------ Material provided

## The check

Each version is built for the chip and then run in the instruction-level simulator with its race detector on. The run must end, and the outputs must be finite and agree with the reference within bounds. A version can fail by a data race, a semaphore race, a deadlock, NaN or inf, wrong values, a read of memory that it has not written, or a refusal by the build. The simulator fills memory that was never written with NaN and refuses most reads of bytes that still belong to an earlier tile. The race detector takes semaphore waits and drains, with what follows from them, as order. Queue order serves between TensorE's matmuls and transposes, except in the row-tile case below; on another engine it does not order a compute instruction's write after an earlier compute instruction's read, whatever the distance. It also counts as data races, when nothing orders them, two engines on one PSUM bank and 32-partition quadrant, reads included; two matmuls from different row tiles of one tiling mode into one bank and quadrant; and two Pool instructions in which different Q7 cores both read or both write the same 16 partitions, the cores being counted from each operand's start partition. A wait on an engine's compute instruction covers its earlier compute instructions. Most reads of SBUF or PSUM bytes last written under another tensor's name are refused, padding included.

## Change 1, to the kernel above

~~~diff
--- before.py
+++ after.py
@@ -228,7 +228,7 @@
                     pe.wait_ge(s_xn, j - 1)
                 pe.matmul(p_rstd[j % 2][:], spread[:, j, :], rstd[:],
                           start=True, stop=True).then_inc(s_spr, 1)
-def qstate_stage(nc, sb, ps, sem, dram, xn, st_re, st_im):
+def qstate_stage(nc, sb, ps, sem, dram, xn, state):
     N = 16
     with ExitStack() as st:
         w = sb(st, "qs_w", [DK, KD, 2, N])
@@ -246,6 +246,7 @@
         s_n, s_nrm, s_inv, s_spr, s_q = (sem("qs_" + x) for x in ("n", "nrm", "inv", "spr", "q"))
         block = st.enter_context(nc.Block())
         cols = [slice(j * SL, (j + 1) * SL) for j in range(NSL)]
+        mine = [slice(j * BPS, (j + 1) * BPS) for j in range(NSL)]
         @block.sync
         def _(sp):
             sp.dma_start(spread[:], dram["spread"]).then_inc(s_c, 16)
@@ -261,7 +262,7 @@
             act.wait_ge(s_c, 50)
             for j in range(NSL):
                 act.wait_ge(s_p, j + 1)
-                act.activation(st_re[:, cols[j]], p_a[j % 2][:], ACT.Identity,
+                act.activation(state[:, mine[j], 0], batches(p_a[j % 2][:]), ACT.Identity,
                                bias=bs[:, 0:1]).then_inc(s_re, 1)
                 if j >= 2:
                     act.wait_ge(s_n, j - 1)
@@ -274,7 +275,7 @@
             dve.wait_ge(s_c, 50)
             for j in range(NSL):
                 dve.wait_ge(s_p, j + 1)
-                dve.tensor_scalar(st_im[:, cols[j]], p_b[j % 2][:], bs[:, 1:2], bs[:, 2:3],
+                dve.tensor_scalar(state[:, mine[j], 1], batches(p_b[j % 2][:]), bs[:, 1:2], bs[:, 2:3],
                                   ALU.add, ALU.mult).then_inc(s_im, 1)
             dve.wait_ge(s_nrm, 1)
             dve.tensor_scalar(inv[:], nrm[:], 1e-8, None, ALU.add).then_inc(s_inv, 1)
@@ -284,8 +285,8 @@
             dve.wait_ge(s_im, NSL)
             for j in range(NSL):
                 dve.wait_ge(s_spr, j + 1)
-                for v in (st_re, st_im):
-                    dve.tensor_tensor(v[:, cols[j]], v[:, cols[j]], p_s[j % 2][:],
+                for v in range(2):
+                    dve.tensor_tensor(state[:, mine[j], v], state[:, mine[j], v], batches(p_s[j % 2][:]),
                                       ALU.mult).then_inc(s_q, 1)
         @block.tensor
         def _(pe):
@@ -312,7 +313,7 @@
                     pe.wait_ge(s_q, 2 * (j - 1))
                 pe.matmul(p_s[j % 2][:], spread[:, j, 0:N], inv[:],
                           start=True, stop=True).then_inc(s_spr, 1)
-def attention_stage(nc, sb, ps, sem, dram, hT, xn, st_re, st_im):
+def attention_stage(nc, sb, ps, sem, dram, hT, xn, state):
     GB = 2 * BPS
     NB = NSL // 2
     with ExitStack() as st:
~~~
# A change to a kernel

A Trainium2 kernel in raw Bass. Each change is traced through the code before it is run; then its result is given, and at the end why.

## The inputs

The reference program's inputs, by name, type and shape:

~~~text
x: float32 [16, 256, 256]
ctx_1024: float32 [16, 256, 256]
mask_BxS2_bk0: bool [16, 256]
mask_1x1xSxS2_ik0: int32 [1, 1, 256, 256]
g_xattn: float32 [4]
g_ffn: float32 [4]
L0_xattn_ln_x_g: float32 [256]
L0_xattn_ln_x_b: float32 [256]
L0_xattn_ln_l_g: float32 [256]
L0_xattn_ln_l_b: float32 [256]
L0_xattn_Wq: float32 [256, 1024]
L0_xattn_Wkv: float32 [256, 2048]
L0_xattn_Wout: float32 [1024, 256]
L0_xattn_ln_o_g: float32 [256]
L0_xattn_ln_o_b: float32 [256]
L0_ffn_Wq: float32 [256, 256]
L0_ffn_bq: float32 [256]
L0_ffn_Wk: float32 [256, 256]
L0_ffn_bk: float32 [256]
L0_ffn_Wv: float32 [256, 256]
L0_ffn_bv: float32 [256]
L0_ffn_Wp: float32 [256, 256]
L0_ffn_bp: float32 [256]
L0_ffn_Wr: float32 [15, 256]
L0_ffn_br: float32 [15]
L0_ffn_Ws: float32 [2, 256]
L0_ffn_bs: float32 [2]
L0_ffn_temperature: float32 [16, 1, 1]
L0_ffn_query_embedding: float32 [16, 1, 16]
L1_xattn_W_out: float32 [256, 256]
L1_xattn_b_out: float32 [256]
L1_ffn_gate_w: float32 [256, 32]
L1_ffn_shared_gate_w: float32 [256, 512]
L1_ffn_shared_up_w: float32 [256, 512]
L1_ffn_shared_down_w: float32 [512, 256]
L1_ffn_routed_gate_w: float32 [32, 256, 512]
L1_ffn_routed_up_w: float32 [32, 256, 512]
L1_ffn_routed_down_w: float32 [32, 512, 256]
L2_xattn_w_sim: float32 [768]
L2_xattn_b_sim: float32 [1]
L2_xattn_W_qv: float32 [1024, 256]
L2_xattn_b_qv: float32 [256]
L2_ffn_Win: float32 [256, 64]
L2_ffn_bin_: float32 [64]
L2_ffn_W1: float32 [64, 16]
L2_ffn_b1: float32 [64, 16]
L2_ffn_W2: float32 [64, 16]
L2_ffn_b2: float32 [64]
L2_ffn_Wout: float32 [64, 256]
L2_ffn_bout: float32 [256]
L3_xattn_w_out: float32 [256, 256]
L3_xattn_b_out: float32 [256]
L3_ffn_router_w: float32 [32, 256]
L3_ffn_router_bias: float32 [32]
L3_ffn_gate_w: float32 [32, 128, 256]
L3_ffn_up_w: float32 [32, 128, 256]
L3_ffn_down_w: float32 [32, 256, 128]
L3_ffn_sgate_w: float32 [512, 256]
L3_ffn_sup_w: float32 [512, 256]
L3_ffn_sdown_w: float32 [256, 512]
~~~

------------

■ What the exercise asks: Of all the entries above, repeat only the lines from the line that has "L0_ffn_br: float32 [15]" to the line that has "L2_xattn_w_sim: float32 [768]", both lines included, exactly.

■ Response area:
L0_ffn_br: float32 [15]
L0_ffn_Ws: float32 [2, 256]
L0_ffn_bs: float32 [2]
L0_ffn_temperature: float32 [16, 1, 1]
L0_ffn_query_embedding: float32 [16, 1, 16]
L1_xattn_W_out: float32 [256, 256]
L1_xattn_b_out: float32 [256]
L1_ffn_gate_w: float32 [256, 32]
L1_ffn_shared_gate_w: float32 [256, 512]
L1_ffn_shared_up_w: float32 [256, 512]
L1_ffn_shared_down_w: float32 [512, 256]
L1_ffn_routed_gate_w: float32 [32, 256, 512]
L1_ffn_routed_up_w: float32 [32, 256, 512]
L1_ffn_routed_down_w: float32 [32, 512, 256]
L2_xattn_w_sim: float32 [768]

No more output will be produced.